Instructions for the task - Copy the result of filtering the entries below for lines that include the string "reordered".

Input -
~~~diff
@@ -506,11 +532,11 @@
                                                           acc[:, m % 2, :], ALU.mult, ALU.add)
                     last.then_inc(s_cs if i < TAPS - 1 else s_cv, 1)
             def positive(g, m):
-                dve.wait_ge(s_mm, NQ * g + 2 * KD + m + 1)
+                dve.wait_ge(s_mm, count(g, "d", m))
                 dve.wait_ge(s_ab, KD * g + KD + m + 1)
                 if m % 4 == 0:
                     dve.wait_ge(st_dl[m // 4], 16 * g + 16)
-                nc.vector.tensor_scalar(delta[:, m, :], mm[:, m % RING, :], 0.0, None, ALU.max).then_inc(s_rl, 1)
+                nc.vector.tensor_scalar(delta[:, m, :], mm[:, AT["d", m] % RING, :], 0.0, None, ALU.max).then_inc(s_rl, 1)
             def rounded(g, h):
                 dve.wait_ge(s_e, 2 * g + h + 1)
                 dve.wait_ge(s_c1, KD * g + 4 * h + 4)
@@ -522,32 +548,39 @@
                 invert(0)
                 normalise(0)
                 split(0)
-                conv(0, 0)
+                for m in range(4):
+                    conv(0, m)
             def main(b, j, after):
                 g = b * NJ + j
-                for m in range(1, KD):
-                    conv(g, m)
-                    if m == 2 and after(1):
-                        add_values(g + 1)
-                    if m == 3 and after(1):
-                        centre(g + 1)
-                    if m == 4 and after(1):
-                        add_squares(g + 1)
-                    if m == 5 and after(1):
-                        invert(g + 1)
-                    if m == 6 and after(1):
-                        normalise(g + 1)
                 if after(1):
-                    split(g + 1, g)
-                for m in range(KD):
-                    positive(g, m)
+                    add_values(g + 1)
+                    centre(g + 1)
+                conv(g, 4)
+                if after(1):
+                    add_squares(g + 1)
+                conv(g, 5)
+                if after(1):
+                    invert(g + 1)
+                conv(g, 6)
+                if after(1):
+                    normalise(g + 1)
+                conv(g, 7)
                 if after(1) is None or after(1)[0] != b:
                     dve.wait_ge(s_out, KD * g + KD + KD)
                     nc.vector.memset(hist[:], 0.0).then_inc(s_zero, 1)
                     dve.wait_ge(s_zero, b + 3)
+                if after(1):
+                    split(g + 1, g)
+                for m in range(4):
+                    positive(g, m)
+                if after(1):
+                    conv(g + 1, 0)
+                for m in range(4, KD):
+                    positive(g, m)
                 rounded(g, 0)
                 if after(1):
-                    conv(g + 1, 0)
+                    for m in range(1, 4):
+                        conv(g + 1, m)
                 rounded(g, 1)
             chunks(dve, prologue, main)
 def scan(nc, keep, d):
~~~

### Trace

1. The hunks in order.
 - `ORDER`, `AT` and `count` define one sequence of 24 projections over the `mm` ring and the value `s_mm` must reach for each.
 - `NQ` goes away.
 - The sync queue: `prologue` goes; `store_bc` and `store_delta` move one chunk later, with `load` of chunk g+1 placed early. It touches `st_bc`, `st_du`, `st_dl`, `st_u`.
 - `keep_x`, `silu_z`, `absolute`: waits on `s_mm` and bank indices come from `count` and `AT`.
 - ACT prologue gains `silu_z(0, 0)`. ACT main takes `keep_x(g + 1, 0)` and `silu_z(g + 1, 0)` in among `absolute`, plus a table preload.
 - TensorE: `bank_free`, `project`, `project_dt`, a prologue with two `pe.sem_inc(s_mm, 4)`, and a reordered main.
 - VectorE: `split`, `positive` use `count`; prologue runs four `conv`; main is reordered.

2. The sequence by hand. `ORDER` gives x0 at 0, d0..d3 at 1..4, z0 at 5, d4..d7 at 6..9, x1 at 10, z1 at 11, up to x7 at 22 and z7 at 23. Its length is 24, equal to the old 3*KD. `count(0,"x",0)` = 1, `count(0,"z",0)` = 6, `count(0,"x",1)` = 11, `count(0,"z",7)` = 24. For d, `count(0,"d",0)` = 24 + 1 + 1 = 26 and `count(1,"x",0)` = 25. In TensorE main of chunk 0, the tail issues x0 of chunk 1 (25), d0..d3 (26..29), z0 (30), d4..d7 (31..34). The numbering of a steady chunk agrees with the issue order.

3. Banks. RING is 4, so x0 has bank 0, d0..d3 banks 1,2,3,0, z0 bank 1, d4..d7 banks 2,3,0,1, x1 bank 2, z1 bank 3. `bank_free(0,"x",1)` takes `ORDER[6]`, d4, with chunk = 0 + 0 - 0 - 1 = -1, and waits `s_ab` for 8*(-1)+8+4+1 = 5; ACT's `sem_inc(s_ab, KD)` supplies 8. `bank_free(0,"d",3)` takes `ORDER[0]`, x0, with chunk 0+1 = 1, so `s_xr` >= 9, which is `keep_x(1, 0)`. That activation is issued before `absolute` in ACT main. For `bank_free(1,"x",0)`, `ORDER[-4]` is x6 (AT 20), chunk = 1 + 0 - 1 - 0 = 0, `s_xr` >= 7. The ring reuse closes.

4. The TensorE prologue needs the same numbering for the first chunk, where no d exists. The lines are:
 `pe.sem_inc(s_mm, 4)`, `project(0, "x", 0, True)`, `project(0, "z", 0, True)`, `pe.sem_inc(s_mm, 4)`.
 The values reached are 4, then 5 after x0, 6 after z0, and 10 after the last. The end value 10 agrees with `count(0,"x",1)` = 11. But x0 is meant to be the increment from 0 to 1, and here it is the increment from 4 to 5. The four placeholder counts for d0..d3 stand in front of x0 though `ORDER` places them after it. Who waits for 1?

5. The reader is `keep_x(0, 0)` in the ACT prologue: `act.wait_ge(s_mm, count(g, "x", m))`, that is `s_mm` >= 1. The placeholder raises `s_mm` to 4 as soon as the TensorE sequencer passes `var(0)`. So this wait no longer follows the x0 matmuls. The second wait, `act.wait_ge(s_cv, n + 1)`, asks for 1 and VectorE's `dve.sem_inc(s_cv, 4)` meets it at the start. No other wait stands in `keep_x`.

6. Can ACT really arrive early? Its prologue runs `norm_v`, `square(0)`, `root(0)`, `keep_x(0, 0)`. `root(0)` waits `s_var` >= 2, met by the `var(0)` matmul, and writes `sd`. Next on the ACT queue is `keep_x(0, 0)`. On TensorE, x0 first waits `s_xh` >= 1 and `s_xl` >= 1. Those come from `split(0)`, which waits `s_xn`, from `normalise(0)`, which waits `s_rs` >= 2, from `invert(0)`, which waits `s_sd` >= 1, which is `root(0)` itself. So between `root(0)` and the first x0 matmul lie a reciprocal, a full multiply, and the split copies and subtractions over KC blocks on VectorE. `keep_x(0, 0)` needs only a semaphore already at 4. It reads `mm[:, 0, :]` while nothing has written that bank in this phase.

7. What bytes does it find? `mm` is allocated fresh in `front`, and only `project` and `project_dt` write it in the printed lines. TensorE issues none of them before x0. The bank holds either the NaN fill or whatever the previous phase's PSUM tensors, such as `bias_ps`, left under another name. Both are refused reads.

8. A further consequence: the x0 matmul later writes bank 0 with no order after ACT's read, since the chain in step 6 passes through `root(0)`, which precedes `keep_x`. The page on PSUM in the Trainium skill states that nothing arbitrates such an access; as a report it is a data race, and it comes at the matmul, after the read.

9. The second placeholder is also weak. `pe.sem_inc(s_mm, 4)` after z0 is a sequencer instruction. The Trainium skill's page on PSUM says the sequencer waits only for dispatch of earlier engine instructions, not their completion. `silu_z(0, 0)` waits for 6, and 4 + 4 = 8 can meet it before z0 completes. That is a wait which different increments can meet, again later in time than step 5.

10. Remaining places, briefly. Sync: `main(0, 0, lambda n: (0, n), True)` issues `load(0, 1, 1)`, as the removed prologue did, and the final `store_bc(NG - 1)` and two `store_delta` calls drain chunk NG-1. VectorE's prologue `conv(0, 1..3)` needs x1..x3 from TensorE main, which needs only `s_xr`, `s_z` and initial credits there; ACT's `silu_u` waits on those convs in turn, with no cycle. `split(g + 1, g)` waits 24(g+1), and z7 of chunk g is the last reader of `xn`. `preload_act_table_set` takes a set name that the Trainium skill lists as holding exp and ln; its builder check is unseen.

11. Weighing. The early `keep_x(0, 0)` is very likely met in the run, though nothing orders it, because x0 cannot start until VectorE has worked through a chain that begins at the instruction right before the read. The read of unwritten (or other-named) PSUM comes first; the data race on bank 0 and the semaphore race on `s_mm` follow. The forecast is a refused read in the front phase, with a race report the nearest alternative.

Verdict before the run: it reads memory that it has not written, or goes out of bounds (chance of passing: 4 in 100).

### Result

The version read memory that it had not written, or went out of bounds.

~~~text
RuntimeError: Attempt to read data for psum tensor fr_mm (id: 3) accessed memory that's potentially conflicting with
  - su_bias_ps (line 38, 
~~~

Reply to the task -
 - TensorE: `bank_free`, `project`, `project_dt`, a prologue with two `pe.sem_inc(s_mm, 4)`, and a reordered main.
 - VectorE: `split`, `positive` use `count`; prologue runs four `conv`; main is reordered.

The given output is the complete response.